In the last few years, runaway production has become a serious problem to the tens of thousands of Southern Californians who earn their living in the motion picture industry. One big reason for the runaway is that other states have realized the enormous economic benefits from having movie companies work in their areas. They have set up very effective state and local film commissions, which spend big bucks advertising in Hollywood trade publications to lure even bigger Hollywood bucks to their doorsteps.

They roll out the red carpet in every possible way to woo our film industry away from California. They provide free location scouting services, one-stop filming permit services (or no permit requirements at all), cheap or even free police and fire protection. In short, they do everything possible to make the industry feel welcome and to make it easy for films to be made. They have done a very good job of it too! But, ironically, they have received much free help from our own state and local governments, due to the kind of restrictive attitude expressed in your editorial.

Pay for the privilege, indeed! The privilege is California’s, and particularly Southern California’s.
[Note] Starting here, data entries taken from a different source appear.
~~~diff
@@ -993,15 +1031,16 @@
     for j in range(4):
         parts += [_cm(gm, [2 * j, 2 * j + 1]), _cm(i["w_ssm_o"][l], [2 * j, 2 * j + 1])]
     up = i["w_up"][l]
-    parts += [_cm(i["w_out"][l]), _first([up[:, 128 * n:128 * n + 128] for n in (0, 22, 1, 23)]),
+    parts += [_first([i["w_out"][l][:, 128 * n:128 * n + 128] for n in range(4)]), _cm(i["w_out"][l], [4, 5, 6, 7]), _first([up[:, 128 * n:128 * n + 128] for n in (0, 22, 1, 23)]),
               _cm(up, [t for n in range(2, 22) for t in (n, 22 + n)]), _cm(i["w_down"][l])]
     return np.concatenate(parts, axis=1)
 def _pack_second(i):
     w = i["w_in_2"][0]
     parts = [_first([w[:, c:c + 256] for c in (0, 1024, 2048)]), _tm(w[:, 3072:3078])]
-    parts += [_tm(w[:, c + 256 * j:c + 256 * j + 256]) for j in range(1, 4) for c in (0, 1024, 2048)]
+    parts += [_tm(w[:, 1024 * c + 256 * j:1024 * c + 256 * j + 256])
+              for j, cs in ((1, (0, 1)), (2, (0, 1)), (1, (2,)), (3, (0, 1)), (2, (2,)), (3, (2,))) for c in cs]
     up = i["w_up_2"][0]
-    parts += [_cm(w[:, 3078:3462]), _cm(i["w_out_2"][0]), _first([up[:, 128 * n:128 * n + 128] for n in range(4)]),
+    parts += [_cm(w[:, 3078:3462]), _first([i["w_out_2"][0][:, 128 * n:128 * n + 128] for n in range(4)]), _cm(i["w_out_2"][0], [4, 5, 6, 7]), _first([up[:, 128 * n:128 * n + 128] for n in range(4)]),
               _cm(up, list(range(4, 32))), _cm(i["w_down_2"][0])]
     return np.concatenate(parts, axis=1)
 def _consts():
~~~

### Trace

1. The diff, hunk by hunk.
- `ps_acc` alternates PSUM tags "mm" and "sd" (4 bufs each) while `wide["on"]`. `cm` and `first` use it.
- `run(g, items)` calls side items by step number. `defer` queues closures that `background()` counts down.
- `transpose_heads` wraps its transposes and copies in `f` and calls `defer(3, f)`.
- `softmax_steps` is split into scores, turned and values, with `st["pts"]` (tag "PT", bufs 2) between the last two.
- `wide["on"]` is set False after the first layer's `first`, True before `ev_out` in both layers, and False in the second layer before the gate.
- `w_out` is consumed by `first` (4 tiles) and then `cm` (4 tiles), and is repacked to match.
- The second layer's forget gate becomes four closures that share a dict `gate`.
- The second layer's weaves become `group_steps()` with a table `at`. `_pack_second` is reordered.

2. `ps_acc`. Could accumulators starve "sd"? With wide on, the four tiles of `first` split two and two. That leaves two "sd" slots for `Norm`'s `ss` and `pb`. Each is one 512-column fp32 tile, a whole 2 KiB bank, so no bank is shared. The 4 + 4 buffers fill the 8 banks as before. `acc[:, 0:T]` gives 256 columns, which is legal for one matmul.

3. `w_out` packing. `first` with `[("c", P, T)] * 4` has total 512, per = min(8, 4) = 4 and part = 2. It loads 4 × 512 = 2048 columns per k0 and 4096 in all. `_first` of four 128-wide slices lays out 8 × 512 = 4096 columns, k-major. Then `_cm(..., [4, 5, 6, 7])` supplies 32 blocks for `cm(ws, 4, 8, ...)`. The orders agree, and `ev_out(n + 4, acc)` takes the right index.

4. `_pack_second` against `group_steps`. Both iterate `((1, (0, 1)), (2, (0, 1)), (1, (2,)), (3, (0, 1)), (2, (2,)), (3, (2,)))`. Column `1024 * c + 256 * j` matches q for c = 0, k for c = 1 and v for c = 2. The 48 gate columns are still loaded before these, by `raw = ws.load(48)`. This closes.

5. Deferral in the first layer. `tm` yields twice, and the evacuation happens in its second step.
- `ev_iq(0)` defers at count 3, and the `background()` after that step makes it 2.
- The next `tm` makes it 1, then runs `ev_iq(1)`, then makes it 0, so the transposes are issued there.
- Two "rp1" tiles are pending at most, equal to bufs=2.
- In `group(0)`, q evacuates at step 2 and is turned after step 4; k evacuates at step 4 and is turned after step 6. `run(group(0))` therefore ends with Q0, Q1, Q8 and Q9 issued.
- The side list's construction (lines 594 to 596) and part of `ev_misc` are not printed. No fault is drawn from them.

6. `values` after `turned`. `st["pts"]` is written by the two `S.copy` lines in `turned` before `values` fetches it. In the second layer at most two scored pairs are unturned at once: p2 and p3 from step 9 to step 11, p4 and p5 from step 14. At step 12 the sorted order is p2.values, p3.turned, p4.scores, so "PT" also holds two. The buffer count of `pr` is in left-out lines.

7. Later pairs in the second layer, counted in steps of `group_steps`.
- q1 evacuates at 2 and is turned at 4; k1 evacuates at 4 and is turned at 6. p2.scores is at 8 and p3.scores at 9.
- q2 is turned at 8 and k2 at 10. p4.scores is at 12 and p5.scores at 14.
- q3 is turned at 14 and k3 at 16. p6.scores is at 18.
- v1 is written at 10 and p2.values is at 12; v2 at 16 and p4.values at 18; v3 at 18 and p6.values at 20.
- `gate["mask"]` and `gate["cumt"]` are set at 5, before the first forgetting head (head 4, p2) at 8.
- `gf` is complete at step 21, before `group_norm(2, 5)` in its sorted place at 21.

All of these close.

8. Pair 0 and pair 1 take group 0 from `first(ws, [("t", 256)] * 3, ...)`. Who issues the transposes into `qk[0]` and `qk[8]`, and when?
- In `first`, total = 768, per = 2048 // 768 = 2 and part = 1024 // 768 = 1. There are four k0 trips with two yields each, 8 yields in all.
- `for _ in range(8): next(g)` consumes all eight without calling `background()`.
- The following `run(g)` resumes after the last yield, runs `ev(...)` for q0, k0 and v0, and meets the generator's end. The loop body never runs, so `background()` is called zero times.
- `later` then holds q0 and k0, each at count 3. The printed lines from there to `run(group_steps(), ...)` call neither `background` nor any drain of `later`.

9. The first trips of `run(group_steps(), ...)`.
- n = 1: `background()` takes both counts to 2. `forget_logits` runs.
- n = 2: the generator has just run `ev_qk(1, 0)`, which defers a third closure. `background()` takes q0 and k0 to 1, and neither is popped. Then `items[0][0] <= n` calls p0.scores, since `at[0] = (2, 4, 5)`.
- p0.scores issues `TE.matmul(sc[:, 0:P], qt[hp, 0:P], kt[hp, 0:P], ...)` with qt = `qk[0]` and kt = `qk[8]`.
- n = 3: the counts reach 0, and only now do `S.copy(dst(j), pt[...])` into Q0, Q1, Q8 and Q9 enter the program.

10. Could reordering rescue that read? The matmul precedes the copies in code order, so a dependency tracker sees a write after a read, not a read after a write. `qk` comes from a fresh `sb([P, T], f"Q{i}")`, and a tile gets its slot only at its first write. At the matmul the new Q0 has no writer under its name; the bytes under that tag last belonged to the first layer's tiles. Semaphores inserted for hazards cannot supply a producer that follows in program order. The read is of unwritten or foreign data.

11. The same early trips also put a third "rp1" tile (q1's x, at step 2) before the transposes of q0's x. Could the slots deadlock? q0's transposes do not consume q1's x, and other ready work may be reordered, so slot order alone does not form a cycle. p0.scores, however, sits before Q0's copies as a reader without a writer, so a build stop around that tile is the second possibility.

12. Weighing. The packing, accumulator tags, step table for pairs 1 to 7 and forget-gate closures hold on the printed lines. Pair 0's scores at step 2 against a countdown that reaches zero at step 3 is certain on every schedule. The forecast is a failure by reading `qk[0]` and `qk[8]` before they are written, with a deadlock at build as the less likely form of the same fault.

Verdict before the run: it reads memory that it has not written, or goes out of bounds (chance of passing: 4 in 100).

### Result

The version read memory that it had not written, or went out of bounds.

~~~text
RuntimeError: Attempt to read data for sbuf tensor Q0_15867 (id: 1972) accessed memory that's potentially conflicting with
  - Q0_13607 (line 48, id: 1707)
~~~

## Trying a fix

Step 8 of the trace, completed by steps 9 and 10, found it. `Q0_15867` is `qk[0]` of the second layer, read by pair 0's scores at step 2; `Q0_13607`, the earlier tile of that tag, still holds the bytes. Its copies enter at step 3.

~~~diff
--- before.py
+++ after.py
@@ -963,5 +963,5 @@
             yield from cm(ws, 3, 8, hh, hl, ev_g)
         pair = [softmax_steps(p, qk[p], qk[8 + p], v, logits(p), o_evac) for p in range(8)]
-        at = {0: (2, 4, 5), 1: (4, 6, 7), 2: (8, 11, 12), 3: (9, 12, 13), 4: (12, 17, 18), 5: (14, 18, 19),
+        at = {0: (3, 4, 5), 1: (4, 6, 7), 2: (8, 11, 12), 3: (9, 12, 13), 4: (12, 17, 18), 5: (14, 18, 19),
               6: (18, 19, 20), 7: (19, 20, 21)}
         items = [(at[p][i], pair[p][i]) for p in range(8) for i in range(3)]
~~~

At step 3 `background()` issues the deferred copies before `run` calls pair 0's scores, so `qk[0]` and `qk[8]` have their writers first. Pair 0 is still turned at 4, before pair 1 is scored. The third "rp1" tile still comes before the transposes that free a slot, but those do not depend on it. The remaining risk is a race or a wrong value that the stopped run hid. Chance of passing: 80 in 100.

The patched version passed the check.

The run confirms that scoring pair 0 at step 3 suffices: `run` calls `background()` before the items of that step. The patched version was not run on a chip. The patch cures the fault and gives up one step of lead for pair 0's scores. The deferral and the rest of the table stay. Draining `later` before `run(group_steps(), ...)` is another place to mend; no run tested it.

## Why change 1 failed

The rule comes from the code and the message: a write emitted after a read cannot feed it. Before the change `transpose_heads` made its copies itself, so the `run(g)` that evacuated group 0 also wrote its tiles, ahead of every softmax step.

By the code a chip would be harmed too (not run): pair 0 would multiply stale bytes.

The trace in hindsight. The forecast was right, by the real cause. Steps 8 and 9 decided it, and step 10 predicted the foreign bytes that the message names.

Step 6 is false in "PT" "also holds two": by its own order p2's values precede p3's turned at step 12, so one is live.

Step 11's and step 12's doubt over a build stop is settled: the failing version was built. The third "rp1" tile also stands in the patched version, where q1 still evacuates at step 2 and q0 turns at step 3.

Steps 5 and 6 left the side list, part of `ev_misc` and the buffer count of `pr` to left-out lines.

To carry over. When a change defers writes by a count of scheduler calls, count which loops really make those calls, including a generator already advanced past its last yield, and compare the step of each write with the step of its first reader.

The film industry is the third or fourth largest industry in the state. It has brought and continues to bring untold riches and status to our area. It is a clean, environmentally safe, high-tech industry, which takes little or nothing from our great natural resources (unlike oil and agriculture), yet it gives back so much in terms of dollars, employment, and prestige. But it is often treated with callous disregard by a people and a government who have grown jaded by its presence.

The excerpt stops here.